**WHAT TO PRODUCE**
Track down every line below that holds "range" and copy it.

★ ★ ★ ★ ★ ★ ★

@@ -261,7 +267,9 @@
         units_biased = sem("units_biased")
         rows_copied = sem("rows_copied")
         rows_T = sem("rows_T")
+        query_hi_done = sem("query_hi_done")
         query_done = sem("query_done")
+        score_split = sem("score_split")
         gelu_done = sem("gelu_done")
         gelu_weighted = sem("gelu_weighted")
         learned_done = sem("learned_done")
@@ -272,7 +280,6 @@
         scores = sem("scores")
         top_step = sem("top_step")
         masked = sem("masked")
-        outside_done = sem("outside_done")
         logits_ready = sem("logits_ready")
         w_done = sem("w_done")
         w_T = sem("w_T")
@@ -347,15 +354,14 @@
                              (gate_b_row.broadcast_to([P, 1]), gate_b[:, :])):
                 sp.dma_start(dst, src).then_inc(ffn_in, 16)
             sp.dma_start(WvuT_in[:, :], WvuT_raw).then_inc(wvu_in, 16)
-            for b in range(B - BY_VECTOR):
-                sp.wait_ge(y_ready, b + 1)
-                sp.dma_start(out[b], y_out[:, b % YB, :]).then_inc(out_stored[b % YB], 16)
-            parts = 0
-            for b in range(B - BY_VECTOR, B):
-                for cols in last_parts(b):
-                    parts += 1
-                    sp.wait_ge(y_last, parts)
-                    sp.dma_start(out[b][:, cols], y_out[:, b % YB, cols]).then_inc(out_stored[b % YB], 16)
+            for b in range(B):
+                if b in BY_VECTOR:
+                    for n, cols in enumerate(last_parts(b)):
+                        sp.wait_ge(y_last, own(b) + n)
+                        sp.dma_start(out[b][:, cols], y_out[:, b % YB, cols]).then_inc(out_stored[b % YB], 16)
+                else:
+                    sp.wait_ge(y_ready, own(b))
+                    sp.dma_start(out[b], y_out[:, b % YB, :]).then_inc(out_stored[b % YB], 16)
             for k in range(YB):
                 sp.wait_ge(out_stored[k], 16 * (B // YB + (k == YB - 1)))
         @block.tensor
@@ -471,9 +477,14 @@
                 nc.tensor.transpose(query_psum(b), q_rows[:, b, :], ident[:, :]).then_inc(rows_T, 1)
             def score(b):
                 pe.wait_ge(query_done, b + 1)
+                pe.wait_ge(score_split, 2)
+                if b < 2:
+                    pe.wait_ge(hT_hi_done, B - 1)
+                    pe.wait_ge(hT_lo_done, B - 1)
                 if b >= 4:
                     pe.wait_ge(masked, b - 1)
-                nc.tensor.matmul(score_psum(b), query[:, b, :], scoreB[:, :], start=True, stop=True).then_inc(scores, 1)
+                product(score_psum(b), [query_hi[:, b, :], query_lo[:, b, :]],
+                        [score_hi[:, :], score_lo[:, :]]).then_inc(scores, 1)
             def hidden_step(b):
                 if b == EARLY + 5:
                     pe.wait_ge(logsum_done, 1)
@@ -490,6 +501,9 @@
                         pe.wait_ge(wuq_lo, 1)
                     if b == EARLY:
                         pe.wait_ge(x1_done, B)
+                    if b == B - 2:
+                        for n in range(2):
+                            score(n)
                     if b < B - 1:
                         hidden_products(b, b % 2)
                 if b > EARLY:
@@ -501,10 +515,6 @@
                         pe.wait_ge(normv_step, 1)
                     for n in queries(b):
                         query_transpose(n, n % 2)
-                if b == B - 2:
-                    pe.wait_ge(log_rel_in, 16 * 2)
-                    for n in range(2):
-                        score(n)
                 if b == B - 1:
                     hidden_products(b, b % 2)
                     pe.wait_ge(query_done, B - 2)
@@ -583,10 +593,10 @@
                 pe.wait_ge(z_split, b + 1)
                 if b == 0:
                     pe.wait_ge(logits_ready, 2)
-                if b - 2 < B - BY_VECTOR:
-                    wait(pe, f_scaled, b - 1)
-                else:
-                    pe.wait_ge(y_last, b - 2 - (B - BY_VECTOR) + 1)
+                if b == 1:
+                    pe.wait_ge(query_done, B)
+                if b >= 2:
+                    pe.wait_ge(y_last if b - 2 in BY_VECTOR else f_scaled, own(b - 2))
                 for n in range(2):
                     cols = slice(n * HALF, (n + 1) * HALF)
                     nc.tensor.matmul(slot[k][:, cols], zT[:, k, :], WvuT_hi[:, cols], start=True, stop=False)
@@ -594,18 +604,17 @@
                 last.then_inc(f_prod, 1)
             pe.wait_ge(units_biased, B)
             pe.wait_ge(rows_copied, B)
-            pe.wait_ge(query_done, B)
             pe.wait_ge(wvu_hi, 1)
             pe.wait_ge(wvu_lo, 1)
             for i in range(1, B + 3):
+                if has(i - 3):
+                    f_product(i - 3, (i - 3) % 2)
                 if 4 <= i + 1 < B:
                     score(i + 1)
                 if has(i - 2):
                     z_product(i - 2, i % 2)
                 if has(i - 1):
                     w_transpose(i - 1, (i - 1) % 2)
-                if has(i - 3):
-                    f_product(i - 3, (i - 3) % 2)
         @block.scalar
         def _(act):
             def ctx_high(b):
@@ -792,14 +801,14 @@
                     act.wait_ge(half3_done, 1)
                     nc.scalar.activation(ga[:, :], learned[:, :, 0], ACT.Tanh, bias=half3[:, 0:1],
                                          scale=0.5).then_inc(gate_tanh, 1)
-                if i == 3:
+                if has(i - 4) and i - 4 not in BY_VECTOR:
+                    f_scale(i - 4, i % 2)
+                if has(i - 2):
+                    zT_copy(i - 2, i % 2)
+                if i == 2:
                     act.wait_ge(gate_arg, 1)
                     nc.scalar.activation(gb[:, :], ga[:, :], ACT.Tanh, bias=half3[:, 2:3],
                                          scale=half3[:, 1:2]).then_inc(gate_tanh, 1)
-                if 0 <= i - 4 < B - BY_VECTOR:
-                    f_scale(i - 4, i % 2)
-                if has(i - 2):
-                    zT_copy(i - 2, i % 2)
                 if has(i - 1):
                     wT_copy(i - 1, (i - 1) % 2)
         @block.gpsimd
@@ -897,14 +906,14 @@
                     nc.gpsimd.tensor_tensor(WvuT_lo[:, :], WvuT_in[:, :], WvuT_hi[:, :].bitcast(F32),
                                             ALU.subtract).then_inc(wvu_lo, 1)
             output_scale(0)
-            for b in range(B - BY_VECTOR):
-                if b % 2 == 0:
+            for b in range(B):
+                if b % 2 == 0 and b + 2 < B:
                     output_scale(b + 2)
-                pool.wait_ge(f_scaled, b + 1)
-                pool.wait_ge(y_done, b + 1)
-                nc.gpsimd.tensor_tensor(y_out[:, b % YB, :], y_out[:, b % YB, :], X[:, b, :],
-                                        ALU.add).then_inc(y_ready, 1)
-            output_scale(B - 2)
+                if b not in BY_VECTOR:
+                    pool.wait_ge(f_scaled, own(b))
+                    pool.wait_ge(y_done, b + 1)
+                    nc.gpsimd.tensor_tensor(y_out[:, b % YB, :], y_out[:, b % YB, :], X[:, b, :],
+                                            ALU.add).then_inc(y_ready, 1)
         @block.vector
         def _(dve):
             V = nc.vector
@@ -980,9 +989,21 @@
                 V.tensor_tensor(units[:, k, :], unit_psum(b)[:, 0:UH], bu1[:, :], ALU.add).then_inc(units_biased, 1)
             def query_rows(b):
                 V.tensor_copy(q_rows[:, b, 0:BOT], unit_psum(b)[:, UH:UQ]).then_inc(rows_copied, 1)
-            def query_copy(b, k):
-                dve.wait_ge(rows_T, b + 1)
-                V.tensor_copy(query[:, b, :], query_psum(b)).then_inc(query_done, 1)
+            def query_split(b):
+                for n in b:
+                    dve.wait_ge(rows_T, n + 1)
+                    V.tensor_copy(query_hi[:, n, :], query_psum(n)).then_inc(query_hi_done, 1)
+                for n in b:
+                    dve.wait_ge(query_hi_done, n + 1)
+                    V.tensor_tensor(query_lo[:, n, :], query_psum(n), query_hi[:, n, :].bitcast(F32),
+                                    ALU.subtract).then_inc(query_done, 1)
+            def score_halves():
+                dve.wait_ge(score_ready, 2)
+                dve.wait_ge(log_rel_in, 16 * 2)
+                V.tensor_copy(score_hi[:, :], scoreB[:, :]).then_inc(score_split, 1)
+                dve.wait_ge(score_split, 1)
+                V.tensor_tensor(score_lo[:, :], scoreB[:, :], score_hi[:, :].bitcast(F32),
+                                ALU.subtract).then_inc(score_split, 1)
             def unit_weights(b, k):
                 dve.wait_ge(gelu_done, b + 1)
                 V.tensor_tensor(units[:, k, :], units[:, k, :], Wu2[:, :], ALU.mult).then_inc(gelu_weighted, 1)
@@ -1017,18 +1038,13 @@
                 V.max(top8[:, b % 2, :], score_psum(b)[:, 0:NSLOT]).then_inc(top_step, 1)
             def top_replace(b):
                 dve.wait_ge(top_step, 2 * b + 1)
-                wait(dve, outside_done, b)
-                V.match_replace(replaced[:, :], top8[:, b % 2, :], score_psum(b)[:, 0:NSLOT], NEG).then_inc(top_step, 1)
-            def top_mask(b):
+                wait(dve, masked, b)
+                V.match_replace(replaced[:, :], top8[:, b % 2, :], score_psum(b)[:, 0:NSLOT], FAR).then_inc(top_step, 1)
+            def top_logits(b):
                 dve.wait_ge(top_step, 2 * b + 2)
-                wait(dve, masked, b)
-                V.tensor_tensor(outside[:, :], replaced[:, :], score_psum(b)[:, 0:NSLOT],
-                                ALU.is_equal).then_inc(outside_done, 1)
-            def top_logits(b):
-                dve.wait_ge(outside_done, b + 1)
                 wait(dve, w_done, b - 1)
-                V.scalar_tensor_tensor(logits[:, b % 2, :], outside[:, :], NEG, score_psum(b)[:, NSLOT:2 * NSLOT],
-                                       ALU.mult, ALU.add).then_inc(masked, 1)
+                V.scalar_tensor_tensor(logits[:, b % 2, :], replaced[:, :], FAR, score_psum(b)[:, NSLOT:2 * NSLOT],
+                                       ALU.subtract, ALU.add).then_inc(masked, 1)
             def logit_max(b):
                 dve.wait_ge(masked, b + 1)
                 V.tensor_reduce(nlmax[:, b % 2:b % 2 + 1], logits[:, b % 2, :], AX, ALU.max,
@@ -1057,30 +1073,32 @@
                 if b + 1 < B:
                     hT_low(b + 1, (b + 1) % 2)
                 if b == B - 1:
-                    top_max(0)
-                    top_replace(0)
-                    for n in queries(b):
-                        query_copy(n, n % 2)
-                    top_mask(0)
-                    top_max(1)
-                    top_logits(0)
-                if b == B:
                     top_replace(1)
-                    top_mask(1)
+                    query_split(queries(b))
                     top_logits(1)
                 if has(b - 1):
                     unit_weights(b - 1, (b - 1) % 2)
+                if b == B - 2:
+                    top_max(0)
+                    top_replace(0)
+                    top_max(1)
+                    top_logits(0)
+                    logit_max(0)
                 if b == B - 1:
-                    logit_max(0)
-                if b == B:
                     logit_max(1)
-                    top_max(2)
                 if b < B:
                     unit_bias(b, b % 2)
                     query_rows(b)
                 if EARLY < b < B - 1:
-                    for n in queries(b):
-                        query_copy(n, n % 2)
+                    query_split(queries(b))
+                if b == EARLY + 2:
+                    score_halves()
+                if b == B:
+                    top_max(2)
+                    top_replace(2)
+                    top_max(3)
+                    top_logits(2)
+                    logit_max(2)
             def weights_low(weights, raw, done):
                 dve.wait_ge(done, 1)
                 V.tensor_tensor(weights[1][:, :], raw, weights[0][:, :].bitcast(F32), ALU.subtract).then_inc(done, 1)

★ ★ ★ ★ ★ ★ ★

**SOLVED PROBLEM**
-            for b in range(B - BY_VECTOR):
-            for b in range(B - BY_VECTOR, B):
+            for b in range(B):
             for k in range(YB):
+                        for n in range(2):
-                    for n in range(2):
                 for n in range(2):
             for i in range(1, B + 3):
-            for b in range(B - BY_VECTOR):
+            for b in range(B):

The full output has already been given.